Amid pandemic, coffee truck stirs business and community success
February 04, 2021
Shadi Khattab had what he thought was an ironclad business plan, one conceived during his time as a Sacramento State student.
To launch Onit Coffee, he would send his coffee truck all over town to build name recognition and momentum ahead of an eventual a brick-and-mortar opening. He had 30 events booked for March 2020.
Then came COVID-19.
To curb the spread of coronavirus, all the events were lost, and with them Khattab’s opportunity to get his coffee to the masses.
Rather than becoming one of the pandemic’s small business casualties, however, Khattab pivoted, against all odds turning Onit Coffee into a success. Business is booming at the truck’s “permanent” location in Elk Grove, he says. At the same time, he is fulfilling the company’s commitment to the community, something that is personally important to him.
“It was one hell of a journey, a huge learning experience for me,” Khattab said. “I always said that if we are able to adapt during the pandemic and overcome this situation, we will be bulletproof moving forward, and we will be prepared for anything.”
Khattab and his family in many ways are an American success story. They immigrated to the United States from Syria in 2000, when he was just 5. His father, a farmer in Syria, eventually became a doctor.
That doesn’t mean there weren’t challenges. Khattab entered first grade in the United States knowing little of the language or culture. A year after they arrived came the Sept. 11 terrorist attacks, and he and his family experienced anti-Muslim bullying and discrimination.

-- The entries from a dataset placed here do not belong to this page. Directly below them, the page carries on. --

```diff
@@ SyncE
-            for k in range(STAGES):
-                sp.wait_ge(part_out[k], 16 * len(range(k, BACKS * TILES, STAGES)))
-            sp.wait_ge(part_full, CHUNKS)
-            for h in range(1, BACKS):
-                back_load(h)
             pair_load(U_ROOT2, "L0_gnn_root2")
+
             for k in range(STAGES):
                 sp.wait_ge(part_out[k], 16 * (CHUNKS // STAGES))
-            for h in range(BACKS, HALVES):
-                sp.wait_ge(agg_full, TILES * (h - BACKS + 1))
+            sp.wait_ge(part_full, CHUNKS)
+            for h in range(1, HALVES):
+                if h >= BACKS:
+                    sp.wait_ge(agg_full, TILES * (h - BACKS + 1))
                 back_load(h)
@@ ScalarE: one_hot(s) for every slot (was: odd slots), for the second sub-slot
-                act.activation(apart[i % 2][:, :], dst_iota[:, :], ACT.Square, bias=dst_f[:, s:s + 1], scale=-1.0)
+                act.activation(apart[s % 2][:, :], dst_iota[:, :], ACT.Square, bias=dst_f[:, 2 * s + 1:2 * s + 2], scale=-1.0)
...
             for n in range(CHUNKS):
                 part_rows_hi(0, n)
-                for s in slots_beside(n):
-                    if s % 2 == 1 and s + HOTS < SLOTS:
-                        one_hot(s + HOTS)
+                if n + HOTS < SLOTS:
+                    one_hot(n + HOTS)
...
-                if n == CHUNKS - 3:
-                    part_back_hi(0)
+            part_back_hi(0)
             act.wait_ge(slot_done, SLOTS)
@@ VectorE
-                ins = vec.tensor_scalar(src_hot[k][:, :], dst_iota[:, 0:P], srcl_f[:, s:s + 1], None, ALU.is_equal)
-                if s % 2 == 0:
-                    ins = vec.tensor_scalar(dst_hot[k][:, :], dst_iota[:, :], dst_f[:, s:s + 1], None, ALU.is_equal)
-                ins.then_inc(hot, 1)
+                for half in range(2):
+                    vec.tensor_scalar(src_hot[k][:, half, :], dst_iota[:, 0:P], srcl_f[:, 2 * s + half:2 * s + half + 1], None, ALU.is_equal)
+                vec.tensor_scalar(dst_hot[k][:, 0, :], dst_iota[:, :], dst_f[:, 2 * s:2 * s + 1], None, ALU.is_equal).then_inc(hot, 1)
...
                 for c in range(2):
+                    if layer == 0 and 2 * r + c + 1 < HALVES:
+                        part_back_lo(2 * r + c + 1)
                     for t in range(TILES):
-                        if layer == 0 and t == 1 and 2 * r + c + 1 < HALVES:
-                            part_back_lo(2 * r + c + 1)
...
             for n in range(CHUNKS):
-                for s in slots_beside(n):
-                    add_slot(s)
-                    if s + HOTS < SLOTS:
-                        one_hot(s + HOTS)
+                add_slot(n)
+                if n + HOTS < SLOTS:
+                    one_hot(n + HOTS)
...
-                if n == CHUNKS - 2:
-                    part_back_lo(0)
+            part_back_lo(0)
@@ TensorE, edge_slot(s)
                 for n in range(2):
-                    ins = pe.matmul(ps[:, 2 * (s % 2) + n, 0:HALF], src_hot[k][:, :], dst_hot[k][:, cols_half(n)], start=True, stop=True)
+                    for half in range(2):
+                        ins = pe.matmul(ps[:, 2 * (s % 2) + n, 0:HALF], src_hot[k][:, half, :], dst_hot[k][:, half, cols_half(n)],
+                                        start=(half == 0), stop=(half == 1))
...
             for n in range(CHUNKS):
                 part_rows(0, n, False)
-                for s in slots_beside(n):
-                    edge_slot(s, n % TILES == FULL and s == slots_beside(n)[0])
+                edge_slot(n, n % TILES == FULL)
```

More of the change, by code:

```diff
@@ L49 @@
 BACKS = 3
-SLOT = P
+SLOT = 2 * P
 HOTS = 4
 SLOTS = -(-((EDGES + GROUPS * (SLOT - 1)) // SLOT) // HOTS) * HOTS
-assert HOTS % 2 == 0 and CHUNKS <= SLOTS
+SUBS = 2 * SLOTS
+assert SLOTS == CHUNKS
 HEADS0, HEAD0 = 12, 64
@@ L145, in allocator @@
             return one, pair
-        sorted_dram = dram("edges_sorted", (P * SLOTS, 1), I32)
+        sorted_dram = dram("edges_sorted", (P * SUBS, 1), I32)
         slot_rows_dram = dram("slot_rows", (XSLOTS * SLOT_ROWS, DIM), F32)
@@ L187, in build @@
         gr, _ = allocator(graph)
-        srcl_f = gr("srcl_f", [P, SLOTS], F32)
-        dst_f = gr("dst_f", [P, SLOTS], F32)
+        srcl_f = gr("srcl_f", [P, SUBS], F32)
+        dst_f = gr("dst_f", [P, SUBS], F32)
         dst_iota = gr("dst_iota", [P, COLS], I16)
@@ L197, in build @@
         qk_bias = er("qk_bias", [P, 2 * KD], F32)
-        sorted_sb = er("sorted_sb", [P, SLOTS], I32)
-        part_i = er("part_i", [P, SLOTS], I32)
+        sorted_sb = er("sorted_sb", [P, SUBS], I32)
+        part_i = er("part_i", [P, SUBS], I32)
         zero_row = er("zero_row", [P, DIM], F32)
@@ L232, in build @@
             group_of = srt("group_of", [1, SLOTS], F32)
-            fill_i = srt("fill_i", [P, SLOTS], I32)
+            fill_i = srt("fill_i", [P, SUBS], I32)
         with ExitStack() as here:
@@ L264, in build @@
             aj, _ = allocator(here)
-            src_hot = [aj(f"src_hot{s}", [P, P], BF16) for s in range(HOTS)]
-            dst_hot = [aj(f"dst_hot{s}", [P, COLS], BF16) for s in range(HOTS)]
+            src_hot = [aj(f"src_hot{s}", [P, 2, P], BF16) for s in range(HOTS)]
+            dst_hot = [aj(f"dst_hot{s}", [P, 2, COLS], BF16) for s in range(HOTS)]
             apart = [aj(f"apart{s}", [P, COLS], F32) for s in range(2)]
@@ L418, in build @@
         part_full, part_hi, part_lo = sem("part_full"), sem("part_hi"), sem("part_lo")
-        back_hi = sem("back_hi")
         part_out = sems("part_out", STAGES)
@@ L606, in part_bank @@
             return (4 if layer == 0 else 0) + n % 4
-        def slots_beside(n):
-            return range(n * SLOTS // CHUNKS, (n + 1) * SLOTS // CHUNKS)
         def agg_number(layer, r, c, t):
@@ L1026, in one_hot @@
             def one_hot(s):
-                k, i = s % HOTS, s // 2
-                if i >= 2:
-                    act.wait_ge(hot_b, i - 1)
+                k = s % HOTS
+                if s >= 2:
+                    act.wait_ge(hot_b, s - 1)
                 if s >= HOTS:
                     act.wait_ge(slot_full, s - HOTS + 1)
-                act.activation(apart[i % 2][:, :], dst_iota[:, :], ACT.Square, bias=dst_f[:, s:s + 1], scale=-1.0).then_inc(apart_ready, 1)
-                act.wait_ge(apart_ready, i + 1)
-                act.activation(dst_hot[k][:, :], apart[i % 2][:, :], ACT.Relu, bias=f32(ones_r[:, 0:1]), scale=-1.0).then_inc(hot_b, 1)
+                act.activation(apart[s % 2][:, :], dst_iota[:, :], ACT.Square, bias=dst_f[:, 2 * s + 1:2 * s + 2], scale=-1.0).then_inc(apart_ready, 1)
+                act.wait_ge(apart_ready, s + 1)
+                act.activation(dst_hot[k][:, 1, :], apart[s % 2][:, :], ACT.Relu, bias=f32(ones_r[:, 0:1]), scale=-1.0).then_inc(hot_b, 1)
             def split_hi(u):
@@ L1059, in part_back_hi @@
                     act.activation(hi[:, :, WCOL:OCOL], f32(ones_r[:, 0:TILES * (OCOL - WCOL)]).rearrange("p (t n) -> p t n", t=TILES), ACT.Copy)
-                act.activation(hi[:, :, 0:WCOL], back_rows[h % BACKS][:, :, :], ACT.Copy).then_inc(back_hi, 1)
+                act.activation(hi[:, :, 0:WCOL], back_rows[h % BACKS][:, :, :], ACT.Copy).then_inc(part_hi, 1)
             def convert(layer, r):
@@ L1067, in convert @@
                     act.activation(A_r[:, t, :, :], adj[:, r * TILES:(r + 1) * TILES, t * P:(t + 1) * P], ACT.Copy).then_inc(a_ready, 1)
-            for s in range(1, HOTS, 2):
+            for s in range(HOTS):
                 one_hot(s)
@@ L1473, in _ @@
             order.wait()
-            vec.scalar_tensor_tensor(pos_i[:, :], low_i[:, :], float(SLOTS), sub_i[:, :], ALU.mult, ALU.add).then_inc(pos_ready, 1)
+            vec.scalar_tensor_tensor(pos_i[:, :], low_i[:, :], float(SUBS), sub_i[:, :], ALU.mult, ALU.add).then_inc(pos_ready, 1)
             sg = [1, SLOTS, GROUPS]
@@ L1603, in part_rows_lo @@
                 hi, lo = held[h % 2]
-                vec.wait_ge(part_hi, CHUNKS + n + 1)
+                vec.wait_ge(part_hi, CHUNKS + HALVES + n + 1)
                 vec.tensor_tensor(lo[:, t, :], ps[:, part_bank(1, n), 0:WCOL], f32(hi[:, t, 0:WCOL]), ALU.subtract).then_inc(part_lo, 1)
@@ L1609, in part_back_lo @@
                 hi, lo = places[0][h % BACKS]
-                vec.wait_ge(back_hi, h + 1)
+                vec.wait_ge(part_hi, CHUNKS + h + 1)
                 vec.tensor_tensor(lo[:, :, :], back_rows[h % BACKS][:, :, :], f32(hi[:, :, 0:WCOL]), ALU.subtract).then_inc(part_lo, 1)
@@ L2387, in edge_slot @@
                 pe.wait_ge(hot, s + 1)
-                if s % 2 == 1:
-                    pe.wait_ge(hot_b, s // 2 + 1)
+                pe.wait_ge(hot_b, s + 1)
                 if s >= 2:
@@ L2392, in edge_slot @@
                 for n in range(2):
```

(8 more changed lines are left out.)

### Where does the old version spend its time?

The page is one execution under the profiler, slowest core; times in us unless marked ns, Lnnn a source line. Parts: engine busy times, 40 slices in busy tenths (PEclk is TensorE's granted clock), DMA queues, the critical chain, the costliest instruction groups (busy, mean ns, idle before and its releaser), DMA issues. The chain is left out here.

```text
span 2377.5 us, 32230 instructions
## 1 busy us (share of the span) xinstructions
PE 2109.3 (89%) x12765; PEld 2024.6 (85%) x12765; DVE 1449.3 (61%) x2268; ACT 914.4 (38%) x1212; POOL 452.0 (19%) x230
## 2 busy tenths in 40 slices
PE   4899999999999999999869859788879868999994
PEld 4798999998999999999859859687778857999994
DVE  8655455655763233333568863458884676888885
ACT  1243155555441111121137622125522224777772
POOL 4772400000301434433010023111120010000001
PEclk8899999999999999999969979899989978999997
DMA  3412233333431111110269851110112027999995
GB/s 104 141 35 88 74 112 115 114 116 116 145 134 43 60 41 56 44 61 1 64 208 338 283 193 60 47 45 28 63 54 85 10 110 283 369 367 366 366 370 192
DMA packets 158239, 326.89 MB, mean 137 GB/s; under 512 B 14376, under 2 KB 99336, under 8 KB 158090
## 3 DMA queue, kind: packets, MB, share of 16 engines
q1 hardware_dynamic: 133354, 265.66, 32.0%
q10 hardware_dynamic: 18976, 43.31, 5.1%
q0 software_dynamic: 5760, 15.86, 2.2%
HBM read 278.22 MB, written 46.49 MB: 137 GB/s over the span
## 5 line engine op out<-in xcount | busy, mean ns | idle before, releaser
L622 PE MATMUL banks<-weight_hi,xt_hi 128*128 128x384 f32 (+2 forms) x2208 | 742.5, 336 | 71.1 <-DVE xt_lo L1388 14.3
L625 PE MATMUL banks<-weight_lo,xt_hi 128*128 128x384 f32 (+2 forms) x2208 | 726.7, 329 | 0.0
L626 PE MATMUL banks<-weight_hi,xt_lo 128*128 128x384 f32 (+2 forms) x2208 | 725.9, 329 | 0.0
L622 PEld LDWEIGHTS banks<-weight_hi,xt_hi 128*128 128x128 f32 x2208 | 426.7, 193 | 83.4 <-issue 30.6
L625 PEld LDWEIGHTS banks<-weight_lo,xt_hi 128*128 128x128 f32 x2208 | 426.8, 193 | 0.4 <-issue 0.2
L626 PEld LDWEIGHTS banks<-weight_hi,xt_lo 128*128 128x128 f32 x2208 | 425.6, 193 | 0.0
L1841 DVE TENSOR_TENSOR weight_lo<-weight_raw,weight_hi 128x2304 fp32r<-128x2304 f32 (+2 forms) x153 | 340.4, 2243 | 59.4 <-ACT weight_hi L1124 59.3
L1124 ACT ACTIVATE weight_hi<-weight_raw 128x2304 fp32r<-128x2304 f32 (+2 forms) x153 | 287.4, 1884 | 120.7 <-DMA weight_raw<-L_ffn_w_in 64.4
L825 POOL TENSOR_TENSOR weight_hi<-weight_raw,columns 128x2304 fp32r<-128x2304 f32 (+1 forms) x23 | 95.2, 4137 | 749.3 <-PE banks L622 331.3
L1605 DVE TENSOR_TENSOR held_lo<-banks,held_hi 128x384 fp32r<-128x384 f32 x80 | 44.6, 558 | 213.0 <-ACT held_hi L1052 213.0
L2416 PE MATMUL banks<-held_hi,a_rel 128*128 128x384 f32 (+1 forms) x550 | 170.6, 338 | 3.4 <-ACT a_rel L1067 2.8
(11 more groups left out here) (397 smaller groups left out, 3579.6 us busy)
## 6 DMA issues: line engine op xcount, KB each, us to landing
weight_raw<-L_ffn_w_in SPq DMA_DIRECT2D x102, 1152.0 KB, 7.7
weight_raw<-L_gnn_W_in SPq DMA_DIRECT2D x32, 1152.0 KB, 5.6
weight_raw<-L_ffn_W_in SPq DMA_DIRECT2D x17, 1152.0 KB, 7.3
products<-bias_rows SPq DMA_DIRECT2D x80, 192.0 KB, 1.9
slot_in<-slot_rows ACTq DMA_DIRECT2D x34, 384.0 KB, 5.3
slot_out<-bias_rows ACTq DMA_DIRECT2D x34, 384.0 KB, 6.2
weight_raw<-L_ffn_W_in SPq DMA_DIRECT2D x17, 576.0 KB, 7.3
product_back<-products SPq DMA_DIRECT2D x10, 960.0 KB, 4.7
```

“It was very tough, but at the end of the day, it really molded me into a stronger individual and who I am today,” he said, “I stand up against bullying, and I’m very sympathetic with individuals that have dealt with that growing up because I know what it’s like.”
His family settled in Sacramento, where Khattab graduated high school and, intending to study Economics, enrolled at UC Davis before deciding to switch his major to Business. With no undergraduate Business program at Davis, Khattab transferred to Sac State after just one quarter.
It wasn’t just what Davis lacked, however, that drew him to the University. He liked Sac State’s position in a diverse city and its focus on real-world education. As a Business major, he learned skills that have become essential in his dual roles as owner of Onit and as the marketing director of his family’s cosmetic surgery practice.
“You really learn how to work with different personalities, how to problem solve, and I feel like it really prepares you for the real world,” Khattab said. He also appreciated the curriculum, which emphasized class presentations and public speaking. “I felt like that prepared me for my role as CEO of Onit Coffee and COO of Precision MD.”
He developed the initial plans for Onit in one of his three entrepreneurship classes, conducting a market analysis, studying what types of products he should offer, and surveying his classmates on the business name and logo.
But of all possible ideas, why a coffee shop in Sacramento, a competitive market noted for its many local roasters?
“Our culture is very big on coffee and tea. It’s one way that we bond as a family as a community,” Khattab said. “We’ll sit down with our uncles and cousins and bond over tea and coffee.”
Following graduation, he honed his business plan and secured a custom-built truck. He collaborated with local coffee roaster Old Soul on a proprietary blend to use in his drinks. He even developed a matcha green tea lemonade called The Hornet that “commemorate(s) the campus that helped make my dreams come true.”
When the pandemic hit, Khattab put the truck in the parking lot of the family’s cosmetic surgery center, in essence creating a permanent location. He made sure customers could order via delivery apps, and heavily promoted the company through local media and word-of-mouth.
The moves paid off: Onit serves thousands of customers monthly, Khattab said, and has grown from four employees to 15. He still hopes to open a brick-and-mortar location this fall, just a few miles from his alma mater.
Displayed in bold pink letters across the coffee truck are two slogans – “Impacting lives, one cup at a time,” and “By the city, for the city, to serve the city” – that reflect a commitment to community Khattab fostered during his time at Sacramento State, especially working on behalf of Syrian refugees. He volunteered at fundraisers, attended rallies, and even traveled to Washington to lobby Congress for humanitarian aid.
With Onit Coffee, he has continued that commitment, working every three months with a different nonprofit. Over the past year, the business has donated to the Sacramento Food Bank, provided coffee and clothing to the homeless through Sacramento Street Medicine, and partnered with My Sister’s House to donate 25 cents from every drink purchase to help sex trafficking victims in Sacramento.
Khattab’s drive to serve the community stems from his faith and from his experience as an immigrant.
“As a Muslim man we’re taught to give back. God has blessed me and my family in many ways,” he said. “I want to help minorities, I want to help immigrants, I want to help people in need and lead by example, and I want to build a legacy.
“I want to be remembered as a Syrian American that made it and gave back to the city, gave back to its people.”